Ты откуда этого набрался? спросил он. И засмеялся опять.
Я сказал
Мне мать рассказывала.
Я сказал
Гильотина — очень быстро и довольно безболезненно, хотя, по слухам, голова остается в сознании где-то с минуту, пока не прекратится поступление крови в мозг. Я в пять лет сделал гильотину из конструктора. По-моему, большую тоже несложно построить. Правда, тому, кто найдет тело, будет страшновато. Можно вызвать полицию, если не хотите пугать родных. Полиция все равно не успеет.
Он засмеялся. Учту, сказал он. Еще какие способы знаешь?
Я слышал, тонуть под конец приятно, сказал я. Подругу моей матери спасли, когда она в третий раз пошла ко дну. Она говорила, сначала больно, когда легкие заполняются водой, но потом сонно и красиво. Больно было, когда ее вытащили и заставили дышать. Пожалуй, неплохо. Можно прыгнуть ночью с парома через Ла-Манш, или, может, приятнее с моторки в Эгейское море, утонуть в синем. Если тело не найдут, у родных могут быть сложности, но, наверное, нормально, если записку оставить.
Да, сказал он.
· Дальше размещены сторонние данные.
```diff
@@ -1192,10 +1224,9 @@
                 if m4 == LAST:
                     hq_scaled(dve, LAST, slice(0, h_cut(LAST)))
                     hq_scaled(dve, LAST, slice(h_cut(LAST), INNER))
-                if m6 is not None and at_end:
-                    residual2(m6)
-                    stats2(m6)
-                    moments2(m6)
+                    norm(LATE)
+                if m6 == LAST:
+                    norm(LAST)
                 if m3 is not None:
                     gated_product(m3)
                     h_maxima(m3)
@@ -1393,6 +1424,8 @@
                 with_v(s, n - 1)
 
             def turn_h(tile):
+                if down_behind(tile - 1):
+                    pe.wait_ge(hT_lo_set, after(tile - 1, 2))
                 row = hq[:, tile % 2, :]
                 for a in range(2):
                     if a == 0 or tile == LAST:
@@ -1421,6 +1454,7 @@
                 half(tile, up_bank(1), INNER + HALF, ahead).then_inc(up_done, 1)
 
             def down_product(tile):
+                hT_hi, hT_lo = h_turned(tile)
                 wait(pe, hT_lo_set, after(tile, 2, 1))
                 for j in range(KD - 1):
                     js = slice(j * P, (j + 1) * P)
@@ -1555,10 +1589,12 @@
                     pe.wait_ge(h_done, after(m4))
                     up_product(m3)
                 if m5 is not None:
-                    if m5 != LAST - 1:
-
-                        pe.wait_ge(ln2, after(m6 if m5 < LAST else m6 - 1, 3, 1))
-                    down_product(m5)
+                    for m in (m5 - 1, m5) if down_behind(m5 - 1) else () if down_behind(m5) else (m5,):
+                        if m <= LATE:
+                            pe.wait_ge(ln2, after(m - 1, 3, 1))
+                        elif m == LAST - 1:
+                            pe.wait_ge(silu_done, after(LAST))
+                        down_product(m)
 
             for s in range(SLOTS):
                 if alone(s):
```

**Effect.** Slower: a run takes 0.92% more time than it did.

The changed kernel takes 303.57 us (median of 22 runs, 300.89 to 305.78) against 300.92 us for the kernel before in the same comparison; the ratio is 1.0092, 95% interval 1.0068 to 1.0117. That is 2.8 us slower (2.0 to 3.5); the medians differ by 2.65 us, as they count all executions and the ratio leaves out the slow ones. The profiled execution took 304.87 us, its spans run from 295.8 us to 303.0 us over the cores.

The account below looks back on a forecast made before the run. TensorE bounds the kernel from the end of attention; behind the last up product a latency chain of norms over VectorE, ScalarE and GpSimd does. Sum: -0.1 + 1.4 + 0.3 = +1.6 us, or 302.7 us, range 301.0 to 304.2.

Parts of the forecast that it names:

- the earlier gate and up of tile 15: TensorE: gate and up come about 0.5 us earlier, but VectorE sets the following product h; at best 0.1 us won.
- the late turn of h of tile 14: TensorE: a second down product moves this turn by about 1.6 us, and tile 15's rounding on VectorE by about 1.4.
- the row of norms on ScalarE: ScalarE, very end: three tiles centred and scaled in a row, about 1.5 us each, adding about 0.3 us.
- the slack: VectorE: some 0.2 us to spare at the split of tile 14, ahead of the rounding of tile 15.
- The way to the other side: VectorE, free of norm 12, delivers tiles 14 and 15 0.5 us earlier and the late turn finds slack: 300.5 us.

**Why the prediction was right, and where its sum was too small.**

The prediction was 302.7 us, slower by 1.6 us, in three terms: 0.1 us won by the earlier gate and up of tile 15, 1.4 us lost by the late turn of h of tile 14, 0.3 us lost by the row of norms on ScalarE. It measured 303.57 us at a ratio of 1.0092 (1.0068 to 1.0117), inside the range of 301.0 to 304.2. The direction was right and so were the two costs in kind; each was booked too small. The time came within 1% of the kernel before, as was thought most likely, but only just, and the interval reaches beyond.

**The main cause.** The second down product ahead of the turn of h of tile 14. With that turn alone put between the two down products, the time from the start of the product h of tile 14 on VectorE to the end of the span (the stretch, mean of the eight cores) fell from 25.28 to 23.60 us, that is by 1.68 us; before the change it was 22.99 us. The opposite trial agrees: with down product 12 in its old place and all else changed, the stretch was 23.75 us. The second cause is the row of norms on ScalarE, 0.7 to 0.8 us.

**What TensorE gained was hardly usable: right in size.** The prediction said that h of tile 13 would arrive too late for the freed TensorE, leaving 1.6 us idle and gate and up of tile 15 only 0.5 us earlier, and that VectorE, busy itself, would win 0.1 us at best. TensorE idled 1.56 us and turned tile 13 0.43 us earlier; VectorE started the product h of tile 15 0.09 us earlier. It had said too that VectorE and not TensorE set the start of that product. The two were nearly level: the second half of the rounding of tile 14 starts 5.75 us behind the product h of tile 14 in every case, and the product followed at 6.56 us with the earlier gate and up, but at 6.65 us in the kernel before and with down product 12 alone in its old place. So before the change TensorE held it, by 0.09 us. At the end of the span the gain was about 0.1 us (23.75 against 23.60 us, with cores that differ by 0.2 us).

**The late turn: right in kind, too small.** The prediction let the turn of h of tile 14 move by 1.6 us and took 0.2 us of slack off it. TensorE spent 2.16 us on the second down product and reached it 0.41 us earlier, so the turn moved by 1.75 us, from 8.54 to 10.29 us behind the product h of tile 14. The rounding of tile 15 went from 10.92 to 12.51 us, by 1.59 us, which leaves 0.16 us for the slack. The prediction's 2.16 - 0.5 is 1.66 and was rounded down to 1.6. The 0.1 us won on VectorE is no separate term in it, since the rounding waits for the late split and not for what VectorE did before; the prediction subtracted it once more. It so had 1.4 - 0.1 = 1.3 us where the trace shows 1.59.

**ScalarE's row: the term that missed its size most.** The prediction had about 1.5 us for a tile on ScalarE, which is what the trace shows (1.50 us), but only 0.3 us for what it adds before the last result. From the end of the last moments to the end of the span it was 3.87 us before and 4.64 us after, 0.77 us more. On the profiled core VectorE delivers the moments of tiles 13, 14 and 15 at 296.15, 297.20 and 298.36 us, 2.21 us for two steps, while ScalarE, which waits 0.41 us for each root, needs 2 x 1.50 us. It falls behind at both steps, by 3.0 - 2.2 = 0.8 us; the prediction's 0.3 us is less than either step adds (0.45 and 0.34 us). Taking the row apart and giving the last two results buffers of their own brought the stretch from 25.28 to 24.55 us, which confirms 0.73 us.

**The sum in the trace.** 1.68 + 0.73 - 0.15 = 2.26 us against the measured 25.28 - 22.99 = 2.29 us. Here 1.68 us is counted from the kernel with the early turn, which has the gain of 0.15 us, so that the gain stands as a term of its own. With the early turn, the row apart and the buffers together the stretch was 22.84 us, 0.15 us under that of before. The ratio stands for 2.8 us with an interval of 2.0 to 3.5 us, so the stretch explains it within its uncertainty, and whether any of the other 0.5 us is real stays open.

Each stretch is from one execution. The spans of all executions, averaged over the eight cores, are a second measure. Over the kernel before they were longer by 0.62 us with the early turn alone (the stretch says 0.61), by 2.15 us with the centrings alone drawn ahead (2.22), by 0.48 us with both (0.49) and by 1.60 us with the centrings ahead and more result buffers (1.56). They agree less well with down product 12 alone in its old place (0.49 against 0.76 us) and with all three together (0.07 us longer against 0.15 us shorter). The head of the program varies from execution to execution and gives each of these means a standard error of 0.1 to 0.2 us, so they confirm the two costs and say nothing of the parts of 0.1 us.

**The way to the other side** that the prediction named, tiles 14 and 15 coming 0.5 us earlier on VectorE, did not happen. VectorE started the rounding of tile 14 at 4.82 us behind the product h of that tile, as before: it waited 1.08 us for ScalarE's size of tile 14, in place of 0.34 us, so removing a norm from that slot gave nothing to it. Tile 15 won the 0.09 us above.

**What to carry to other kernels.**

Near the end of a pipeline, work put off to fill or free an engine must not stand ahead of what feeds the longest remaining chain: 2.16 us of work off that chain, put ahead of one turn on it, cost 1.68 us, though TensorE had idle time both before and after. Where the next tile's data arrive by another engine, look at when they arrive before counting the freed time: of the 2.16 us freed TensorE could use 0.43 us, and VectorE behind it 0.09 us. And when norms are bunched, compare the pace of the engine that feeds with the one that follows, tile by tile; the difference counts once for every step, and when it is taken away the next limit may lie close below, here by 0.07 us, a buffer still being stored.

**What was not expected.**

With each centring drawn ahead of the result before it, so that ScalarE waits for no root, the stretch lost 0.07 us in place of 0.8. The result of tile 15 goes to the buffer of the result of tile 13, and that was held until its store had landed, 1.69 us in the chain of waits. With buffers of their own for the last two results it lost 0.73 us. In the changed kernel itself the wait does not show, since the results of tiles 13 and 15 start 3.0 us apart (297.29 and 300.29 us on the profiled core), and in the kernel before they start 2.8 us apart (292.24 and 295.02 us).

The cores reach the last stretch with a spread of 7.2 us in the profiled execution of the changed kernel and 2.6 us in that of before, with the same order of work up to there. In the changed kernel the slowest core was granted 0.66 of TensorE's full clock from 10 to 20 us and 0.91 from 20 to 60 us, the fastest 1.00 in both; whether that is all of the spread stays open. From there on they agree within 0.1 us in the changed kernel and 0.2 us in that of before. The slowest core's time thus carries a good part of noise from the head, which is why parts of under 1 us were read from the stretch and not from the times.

Он улыбался. Пожалуй, нормально. Я еще выпью. Тебе чего? Колы?
Спасибо, сказал я.
И пошел за ним вниз на кухню.
Ты, я вижу, много об этом знаешь, сказал он.
Про механику больше, чем про фармацевтику, сказал я. Могу петлю свить. Надо не удушиться, а шею сломать, простыней это, конечно, сложнее. Моя мать считает, это полезно, если вдруг меня бросят в тюрьму и станут пытать — ой, простите меня.